What to work on =>
Work through the entries that follow and state how many lines contain the word "prediction". Only the number is wanted.

Records excerpted from a collection
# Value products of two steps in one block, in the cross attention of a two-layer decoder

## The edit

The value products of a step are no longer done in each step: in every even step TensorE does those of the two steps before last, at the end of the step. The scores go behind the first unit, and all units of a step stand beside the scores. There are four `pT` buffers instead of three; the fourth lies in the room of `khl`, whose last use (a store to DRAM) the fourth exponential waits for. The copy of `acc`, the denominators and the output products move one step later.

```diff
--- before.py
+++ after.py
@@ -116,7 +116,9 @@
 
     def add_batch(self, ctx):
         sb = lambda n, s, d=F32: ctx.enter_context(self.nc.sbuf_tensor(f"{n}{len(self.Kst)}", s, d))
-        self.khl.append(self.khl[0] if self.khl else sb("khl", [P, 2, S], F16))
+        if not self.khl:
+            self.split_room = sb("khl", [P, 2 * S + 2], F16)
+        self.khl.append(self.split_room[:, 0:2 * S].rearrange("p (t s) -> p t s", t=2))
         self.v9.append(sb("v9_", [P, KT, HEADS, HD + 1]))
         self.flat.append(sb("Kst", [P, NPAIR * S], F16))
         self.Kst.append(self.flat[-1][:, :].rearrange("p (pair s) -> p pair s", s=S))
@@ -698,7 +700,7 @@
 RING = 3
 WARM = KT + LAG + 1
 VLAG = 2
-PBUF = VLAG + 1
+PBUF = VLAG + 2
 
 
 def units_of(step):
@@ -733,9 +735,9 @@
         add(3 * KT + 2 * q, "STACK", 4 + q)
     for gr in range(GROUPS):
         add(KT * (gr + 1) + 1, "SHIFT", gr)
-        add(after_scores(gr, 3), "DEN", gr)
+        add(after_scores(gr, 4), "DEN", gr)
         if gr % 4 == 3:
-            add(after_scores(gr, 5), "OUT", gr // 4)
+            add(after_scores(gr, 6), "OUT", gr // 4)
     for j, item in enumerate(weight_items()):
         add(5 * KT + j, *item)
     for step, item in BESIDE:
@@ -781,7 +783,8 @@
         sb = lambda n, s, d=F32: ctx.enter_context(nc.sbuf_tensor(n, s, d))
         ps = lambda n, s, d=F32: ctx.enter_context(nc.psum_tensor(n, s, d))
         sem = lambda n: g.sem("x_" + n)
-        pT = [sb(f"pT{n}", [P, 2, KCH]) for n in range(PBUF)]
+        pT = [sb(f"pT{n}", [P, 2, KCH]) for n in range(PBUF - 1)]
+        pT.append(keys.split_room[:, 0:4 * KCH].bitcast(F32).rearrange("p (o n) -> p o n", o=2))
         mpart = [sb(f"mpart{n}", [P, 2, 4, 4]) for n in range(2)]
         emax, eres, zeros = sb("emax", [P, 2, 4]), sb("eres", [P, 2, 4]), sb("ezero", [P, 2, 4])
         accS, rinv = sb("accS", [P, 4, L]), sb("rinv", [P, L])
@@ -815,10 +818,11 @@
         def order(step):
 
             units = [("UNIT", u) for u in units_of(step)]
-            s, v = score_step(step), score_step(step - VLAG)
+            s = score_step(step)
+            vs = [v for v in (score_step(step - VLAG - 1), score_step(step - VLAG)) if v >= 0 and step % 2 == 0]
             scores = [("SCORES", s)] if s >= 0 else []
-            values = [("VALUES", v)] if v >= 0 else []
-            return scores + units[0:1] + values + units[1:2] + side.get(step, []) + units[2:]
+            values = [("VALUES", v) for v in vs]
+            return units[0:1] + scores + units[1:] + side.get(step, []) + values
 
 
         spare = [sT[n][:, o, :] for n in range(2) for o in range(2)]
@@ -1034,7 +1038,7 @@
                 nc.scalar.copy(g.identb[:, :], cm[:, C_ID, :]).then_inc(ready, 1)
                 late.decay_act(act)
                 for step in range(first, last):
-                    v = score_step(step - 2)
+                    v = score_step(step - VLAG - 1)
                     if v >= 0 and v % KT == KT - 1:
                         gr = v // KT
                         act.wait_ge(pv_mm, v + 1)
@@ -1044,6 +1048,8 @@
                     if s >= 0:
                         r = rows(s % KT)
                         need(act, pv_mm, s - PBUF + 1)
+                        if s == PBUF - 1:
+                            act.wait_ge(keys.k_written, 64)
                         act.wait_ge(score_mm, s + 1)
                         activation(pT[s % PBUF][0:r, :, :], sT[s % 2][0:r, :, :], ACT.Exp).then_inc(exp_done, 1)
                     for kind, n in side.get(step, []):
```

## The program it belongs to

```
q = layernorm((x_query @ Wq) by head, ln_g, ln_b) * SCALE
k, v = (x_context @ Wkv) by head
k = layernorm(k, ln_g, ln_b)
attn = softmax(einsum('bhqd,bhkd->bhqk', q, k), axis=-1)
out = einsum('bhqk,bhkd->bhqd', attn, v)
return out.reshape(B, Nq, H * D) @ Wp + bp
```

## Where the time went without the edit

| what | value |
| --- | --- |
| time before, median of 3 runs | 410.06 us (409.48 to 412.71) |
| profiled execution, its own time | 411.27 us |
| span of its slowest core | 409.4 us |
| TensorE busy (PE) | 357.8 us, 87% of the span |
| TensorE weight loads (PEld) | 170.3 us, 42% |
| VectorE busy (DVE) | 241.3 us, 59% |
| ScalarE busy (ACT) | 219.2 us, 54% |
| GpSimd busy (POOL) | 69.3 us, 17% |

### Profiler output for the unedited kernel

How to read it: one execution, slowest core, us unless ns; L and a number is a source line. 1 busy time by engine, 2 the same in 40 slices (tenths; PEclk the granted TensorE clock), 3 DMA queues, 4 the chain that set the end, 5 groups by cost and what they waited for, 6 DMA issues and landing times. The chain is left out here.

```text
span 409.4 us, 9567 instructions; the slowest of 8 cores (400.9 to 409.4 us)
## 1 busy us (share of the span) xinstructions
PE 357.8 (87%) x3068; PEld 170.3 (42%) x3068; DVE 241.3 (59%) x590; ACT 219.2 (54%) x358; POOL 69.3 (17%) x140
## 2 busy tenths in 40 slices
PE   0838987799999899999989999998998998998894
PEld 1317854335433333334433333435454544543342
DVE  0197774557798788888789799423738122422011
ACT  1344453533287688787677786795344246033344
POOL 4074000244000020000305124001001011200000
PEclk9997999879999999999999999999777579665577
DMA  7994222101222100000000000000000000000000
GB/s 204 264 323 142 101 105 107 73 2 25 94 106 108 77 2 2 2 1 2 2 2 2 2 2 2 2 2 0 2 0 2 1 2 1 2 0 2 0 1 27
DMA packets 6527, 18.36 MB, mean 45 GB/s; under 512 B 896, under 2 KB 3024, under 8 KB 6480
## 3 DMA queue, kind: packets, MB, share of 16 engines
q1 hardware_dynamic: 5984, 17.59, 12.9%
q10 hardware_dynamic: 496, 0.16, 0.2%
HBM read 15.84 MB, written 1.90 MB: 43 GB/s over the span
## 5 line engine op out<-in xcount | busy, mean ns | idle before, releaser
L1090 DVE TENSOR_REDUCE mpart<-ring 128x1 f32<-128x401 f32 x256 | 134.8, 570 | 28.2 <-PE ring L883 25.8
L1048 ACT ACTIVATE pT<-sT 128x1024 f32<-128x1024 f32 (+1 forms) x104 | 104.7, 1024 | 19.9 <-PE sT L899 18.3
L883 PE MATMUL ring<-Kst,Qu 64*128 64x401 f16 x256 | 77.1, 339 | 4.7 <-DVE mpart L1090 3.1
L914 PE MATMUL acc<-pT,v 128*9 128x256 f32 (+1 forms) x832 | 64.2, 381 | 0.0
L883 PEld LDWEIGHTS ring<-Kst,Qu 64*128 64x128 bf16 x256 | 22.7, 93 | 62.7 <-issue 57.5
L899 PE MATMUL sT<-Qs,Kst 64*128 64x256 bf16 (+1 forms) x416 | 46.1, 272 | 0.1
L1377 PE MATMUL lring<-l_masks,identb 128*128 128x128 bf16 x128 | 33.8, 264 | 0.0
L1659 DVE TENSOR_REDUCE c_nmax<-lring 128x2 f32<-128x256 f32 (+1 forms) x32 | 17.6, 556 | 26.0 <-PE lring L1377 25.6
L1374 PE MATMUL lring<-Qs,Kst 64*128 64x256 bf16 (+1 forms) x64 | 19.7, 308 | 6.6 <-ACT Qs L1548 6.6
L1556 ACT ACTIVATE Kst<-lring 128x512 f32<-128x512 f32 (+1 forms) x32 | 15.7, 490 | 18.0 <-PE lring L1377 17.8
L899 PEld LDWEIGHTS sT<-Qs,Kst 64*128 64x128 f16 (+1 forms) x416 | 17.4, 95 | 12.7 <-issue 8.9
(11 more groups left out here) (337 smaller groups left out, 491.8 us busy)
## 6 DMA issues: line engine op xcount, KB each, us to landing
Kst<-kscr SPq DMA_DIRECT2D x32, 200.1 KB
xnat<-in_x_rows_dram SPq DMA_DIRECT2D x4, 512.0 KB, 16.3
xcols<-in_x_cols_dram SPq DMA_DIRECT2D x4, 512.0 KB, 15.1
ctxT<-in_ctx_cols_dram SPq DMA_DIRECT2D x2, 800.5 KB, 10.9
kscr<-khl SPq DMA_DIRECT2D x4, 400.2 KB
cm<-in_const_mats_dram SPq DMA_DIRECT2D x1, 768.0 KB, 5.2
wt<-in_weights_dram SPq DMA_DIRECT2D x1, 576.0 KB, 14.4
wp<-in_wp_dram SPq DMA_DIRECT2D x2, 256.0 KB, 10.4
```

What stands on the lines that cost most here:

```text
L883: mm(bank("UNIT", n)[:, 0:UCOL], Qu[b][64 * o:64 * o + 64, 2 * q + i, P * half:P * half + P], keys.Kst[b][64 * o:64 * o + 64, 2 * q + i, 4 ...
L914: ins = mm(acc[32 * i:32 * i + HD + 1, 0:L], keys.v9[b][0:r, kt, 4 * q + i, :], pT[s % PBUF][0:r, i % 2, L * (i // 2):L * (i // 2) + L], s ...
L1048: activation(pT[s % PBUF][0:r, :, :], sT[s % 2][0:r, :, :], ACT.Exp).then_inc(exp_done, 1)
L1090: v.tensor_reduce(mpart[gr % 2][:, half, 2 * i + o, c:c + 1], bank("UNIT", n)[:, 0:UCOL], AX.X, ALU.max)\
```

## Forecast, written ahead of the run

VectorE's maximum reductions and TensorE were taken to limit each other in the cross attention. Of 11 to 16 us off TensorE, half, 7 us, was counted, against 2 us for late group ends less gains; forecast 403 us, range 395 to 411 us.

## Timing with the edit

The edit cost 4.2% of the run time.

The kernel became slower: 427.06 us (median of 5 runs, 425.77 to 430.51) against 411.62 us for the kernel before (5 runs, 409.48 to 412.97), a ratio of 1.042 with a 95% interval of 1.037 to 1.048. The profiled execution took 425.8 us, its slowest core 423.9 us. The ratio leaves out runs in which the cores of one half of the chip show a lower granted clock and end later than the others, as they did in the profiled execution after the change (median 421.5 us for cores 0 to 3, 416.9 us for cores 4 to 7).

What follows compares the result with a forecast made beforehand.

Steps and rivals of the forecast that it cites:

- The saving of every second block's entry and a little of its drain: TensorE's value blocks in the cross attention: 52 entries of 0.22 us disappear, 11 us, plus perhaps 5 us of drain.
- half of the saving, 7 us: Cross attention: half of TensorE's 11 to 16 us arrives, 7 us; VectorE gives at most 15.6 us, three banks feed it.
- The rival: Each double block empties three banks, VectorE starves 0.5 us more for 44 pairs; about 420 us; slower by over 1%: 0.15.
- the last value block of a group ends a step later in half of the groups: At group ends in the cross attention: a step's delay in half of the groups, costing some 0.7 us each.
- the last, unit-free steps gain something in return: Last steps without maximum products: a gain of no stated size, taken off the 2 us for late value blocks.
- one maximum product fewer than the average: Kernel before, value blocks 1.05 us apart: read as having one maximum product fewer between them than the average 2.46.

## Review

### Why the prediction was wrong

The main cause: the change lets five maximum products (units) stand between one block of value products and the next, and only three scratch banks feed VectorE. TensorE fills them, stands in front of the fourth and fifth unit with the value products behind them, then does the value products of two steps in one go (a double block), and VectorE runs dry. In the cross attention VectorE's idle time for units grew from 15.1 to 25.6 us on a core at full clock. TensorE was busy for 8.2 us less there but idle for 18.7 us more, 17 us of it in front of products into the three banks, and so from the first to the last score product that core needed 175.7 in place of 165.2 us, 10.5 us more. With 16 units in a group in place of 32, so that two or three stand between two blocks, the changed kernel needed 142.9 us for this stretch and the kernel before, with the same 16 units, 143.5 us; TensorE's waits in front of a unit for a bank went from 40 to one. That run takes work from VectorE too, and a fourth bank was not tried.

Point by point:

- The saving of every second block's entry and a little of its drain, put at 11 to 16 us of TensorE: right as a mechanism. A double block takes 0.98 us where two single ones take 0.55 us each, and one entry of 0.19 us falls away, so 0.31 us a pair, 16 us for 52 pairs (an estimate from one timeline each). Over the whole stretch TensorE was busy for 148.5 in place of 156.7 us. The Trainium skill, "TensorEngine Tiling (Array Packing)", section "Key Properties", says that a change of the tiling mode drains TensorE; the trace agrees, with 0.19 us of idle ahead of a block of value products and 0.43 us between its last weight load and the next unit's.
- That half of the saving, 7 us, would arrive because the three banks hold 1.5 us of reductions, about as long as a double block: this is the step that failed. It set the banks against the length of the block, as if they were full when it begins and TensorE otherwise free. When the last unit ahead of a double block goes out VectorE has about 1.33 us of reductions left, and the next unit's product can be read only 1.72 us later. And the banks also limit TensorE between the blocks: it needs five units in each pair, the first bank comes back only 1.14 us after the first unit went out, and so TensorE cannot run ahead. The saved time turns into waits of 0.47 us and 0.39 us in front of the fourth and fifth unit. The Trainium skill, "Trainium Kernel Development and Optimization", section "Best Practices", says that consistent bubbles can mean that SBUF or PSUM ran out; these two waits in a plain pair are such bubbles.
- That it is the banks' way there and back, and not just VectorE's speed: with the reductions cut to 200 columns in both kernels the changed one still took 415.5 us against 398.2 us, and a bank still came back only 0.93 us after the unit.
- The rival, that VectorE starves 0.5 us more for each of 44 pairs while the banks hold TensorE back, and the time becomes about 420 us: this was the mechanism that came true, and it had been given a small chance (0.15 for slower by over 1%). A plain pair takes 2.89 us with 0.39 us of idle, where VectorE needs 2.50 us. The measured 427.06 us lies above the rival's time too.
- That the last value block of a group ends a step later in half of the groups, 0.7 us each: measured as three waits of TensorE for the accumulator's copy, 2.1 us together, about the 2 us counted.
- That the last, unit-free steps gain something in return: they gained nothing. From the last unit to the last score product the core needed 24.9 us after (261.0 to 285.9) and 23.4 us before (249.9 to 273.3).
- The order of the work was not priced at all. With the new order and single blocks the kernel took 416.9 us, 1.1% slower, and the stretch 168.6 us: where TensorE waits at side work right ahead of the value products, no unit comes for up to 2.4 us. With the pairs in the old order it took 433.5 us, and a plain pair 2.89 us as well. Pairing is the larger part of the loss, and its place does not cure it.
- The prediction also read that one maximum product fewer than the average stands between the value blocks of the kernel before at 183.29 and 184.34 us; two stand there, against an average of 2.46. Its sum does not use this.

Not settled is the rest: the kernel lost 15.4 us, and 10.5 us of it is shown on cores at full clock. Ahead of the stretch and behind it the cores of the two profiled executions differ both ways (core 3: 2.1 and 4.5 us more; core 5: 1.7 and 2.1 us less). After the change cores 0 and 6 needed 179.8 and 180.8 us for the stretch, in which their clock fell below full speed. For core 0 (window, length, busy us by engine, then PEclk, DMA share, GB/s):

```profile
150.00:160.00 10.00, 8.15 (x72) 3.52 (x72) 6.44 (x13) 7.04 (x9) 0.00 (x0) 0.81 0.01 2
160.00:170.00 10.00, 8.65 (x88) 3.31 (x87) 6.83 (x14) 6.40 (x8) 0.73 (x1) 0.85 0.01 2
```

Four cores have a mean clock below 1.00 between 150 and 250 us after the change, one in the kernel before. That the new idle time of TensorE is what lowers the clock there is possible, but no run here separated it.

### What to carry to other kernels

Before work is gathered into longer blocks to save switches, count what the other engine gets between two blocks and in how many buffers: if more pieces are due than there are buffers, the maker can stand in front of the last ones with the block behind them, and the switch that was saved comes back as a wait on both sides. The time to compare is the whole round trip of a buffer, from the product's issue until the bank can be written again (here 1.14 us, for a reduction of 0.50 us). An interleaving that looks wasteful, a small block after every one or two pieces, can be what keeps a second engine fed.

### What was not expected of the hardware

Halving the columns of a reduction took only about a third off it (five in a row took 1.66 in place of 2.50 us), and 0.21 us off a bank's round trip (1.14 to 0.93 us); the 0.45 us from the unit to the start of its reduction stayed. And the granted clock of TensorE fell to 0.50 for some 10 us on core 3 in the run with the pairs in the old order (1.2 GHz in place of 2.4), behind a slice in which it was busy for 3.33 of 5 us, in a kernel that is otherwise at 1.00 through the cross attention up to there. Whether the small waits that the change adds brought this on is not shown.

Exercise response =>
2